## What the task requires
List all lines of the data containing the word "memset".

## Supplied records
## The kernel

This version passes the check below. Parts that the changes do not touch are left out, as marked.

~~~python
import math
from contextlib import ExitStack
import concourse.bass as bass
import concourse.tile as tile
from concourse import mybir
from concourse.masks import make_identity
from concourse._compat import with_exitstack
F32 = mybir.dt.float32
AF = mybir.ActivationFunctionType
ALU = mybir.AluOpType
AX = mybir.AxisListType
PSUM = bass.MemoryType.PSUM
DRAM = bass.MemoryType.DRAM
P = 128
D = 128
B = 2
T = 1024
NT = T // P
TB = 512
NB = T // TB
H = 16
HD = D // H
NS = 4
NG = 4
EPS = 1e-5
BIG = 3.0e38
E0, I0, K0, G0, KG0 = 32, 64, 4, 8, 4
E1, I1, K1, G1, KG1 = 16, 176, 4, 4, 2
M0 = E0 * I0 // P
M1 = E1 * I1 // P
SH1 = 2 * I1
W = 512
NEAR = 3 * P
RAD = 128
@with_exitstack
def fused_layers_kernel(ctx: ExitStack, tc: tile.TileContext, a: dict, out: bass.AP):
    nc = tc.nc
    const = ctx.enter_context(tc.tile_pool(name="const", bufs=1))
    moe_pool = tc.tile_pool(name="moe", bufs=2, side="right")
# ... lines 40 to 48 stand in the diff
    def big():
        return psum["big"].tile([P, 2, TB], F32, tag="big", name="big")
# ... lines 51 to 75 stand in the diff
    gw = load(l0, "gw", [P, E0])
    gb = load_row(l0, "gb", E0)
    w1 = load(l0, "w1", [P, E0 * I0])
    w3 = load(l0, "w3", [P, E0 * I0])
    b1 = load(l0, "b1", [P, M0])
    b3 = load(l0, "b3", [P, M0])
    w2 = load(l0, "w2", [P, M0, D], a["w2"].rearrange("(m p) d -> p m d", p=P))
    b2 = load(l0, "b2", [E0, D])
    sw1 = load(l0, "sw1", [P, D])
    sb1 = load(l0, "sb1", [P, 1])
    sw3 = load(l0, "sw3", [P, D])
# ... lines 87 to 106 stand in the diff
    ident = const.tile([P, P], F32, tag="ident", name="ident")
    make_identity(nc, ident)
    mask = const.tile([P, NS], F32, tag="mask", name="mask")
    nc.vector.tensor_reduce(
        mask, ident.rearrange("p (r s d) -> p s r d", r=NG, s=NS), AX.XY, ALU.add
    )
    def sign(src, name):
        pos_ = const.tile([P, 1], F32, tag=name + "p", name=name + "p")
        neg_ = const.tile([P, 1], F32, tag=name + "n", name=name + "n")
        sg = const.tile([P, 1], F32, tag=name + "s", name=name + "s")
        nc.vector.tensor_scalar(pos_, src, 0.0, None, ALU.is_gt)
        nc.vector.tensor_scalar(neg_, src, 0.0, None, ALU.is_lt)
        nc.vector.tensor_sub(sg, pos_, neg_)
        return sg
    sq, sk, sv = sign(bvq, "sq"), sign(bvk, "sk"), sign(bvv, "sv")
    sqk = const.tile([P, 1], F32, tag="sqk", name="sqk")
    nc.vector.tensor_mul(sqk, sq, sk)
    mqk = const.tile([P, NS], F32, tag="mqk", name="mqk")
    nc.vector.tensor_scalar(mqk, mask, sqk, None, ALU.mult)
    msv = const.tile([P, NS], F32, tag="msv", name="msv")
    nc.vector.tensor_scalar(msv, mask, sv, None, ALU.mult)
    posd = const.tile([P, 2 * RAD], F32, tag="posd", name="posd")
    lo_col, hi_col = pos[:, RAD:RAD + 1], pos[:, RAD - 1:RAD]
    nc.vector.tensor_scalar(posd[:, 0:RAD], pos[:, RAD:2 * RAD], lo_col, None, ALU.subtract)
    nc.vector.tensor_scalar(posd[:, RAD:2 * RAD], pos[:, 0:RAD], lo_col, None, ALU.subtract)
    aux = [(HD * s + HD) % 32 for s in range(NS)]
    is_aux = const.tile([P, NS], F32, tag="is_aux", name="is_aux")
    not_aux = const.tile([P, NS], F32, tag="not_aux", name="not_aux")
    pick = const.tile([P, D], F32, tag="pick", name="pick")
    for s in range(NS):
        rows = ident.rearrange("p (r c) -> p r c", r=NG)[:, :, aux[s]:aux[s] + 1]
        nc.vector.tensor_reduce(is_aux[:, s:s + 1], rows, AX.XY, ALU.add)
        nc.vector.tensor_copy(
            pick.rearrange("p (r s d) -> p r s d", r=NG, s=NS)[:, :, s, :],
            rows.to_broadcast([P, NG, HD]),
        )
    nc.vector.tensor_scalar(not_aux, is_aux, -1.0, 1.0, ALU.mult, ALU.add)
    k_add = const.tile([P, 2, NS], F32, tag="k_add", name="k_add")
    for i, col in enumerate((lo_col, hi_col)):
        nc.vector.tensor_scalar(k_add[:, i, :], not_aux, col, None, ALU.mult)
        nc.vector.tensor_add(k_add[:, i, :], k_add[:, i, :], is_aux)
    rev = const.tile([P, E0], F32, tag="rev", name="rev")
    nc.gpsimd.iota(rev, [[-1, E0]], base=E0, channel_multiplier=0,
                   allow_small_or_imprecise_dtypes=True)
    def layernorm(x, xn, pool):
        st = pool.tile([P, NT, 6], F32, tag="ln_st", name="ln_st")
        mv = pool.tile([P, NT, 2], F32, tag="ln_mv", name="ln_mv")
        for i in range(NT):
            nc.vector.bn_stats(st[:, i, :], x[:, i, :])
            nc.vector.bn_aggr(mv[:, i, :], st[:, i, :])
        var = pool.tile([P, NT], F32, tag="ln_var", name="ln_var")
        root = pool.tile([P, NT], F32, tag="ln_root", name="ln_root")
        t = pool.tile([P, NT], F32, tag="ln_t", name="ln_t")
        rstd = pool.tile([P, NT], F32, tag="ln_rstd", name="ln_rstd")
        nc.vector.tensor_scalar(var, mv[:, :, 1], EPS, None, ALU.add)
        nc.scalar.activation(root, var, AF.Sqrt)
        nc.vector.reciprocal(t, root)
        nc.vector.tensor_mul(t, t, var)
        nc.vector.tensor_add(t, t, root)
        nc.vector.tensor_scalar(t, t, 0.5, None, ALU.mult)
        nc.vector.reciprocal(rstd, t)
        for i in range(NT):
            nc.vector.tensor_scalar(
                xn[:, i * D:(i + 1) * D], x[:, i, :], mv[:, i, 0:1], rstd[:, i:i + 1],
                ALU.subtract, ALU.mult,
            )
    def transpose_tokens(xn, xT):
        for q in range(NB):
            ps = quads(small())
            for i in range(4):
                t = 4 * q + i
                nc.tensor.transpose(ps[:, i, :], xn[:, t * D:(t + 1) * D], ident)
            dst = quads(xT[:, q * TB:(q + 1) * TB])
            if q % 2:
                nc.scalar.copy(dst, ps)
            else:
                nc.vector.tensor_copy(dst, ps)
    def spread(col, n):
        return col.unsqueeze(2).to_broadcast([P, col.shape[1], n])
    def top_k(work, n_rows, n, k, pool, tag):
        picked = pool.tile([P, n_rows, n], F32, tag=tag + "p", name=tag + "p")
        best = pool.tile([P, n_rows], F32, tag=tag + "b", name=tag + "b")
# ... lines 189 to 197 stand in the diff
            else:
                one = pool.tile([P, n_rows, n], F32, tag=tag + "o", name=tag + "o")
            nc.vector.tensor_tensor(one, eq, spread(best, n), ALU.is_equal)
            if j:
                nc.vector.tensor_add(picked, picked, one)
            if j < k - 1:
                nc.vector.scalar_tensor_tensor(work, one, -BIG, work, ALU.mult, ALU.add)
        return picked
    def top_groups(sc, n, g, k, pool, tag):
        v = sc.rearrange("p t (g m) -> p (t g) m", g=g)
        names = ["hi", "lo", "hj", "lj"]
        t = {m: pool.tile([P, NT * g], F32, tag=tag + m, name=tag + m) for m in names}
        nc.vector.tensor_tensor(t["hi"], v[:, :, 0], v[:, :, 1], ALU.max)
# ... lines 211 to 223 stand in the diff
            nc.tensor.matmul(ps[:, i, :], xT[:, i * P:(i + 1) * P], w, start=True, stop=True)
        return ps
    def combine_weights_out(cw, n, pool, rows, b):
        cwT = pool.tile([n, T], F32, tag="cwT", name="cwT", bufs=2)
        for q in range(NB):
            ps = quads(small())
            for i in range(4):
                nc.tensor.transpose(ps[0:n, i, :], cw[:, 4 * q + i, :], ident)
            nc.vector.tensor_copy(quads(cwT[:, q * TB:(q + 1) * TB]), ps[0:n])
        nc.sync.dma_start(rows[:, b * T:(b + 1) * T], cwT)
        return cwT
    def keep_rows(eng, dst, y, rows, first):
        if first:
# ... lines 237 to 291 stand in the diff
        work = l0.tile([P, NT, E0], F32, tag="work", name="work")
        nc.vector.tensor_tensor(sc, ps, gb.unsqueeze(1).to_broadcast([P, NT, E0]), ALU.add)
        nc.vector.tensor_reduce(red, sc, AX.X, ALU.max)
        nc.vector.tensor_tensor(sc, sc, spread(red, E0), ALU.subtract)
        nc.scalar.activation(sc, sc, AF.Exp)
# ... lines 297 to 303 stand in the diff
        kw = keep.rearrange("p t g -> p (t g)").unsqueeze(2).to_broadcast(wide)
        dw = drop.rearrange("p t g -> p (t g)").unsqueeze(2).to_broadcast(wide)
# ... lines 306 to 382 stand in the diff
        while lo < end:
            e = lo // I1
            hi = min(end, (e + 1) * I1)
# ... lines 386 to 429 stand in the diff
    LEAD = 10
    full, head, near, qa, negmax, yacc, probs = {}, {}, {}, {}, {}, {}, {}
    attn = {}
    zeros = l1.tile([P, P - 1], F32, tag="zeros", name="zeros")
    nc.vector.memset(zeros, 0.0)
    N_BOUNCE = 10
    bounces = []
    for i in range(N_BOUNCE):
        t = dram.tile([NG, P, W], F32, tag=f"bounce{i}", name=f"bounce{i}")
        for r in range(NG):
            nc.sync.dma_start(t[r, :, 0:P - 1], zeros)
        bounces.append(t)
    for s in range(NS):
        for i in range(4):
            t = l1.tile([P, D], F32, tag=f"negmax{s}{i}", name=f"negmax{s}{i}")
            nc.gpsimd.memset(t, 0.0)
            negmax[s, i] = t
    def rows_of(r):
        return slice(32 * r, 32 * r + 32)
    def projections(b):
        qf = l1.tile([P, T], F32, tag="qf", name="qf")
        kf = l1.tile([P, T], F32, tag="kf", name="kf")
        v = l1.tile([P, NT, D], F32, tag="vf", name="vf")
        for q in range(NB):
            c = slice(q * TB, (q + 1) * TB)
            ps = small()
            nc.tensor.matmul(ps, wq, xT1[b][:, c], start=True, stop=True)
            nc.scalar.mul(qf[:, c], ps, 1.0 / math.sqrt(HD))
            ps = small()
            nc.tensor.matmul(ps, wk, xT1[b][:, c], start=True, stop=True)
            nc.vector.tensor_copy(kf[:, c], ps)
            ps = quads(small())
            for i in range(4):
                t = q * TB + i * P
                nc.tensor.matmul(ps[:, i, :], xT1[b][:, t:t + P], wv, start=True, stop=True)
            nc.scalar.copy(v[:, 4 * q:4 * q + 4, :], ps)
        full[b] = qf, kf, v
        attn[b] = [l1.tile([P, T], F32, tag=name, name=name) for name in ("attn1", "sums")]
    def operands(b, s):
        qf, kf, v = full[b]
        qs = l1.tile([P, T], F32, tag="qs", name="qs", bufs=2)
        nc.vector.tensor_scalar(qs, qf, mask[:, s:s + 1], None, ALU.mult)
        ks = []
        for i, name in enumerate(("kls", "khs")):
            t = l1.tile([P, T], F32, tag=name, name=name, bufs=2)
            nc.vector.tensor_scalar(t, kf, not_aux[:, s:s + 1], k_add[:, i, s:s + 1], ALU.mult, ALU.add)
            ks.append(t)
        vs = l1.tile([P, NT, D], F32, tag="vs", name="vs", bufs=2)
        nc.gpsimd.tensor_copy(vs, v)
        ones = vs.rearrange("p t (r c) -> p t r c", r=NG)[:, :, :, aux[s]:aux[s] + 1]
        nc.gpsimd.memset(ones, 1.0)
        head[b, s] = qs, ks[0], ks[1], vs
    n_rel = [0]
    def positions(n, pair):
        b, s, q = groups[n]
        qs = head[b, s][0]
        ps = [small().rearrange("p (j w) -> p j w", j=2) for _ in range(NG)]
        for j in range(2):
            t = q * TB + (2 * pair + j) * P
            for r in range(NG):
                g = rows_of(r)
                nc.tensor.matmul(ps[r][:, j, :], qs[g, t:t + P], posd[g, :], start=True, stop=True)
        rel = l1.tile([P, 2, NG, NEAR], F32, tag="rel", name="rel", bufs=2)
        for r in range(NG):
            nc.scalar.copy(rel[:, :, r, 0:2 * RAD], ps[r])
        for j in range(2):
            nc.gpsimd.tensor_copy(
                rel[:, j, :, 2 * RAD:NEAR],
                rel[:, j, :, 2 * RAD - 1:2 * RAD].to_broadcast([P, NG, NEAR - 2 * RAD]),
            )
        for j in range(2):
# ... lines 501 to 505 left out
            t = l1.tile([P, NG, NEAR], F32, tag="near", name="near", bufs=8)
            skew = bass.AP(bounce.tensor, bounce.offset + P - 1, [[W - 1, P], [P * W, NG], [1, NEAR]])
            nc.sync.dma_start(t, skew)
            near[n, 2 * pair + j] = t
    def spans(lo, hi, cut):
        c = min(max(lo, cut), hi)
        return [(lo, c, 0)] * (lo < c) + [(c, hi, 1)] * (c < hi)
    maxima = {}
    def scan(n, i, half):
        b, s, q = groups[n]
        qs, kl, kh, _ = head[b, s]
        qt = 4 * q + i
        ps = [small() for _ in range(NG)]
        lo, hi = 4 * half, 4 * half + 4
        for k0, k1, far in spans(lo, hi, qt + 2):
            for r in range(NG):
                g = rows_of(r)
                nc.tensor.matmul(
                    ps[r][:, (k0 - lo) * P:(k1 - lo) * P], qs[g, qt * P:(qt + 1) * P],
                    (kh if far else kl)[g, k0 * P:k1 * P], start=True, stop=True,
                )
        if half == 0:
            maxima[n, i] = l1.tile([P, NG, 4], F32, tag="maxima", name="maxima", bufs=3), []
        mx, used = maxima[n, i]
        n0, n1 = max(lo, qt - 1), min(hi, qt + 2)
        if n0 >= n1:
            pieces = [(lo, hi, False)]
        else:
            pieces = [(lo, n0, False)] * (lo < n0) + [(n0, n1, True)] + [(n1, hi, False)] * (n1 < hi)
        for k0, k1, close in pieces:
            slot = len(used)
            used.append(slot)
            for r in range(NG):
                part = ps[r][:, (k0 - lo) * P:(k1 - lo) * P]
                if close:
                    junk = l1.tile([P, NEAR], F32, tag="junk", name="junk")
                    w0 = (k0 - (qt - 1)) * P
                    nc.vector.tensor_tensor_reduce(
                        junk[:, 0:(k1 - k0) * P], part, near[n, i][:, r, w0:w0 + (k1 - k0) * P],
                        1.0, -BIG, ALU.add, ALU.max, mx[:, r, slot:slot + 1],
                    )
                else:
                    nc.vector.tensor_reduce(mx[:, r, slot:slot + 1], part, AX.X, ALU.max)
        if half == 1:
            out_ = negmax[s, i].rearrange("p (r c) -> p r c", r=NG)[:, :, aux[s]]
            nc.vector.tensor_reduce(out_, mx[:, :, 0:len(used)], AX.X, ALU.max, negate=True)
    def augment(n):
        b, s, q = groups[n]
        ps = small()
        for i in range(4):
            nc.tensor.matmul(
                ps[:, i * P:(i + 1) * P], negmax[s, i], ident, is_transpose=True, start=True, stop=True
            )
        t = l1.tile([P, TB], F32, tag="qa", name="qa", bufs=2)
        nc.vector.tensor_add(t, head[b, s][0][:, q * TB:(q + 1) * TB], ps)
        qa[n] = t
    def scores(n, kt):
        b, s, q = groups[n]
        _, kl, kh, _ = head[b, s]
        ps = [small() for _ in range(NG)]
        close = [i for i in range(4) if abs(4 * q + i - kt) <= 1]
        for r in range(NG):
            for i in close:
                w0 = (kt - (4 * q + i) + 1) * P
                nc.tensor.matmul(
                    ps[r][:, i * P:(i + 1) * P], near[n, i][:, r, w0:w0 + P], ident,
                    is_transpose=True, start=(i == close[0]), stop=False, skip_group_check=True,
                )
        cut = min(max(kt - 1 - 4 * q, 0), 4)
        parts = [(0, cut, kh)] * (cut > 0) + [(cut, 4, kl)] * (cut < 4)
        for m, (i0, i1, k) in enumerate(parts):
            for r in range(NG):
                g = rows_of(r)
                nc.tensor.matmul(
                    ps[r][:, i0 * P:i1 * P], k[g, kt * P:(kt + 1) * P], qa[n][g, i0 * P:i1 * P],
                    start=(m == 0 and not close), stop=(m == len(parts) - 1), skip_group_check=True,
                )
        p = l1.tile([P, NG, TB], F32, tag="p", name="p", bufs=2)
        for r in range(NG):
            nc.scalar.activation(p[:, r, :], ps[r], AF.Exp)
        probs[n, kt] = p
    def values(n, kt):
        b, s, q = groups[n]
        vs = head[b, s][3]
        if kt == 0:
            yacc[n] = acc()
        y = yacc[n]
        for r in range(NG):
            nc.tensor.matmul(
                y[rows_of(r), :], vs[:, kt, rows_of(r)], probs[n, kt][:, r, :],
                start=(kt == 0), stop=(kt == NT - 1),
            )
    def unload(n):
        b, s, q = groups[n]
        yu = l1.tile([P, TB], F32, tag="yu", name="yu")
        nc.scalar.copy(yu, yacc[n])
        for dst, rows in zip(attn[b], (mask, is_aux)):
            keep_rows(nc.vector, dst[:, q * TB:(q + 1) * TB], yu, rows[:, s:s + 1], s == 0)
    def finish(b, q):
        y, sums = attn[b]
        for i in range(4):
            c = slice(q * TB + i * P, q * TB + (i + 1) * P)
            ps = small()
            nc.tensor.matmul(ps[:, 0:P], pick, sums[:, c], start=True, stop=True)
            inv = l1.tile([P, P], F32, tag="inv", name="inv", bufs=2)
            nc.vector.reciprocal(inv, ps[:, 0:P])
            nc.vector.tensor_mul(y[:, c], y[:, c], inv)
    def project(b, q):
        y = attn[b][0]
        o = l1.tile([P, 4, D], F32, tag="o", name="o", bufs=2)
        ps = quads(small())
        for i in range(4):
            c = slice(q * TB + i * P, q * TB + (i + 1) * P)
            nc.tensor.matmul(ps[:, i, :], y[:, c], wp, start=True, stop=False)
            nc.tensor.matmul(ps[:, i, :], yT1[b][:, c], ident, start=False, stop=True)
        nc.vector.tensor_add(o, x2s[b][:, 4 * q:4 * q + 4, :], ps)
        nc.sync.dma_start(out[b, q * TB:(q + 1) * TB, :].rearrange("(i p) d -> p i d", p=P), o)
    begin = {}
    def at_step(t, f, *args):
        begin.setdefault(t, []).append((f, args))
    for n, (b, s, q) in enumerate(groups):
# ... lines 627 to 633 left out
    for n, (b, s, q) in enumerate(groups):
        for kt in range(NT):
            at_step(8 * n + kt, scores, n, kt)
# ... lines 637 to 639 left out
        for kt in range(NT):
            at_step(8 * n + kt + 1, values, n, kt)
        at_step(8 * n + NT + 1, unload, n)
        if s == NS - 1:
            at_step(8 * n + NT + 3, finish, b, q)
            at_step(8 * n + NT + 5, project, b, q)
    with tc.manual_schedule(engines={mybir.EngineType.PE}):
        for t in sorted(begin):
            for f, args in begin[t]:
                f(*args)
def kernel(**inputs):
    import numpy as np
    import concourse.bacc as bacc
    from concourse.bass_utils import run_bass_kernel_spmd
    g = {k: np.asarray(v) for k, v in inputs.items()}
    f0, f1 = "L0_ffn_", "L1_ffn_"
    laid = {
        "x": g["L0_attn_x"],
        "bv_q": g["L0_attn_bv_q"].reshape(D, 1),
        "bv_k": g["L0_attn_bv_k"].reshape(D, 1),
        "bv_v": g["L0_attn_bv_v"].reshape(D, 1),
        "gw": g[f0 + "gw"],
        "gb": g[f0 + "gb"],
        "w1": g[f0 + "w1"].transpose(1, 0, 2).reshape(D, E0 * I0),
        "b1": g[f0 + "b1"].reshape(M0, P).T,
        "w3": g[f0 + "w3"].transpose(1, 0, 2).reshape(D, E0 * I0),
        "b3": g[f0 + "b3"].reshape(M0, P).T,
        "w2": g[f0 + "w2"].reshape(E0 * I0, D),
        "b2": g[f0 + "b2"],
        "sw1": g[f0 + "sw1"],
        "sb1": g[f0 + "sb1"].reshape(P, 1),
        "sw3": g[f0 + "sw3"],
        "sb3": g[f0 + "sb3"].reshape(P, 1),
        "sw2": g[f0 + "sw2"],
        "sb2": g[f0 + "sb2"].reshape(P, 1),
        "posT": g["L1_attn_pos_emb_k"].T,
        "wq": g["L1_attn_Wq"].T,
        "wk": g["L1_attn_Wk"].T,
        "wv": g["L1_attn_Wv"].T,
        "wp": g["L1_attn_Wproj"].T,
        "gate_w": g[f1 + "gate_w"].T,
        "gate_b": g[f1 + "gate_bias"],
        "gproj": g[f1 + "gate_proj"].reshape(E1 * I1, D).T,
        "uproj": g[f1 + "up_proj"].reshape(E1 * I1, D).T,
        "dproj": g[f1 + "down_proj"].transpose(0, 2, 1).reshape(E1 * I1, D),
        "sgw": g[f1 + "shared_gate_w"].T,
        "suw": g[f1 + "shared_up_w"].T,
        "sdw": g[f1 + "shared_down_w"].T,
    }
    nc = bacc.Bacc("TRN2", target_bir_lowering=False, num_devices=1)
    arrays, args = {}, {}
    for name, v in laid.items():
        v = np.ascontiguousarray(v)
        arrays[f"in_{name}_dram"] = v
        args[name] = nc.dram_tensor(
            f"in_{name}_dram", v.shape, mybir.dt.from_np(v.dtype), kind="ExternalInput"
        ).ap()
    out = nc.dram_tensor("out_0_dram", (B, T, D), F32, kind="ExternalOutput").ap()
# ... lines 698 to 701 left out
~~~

## The answer
    nc.vector.memset(zeros, 0.0)
            nc.gpsimd.memset(t, 0.0)
        nc.gpsimd.memset(ones, 1.0)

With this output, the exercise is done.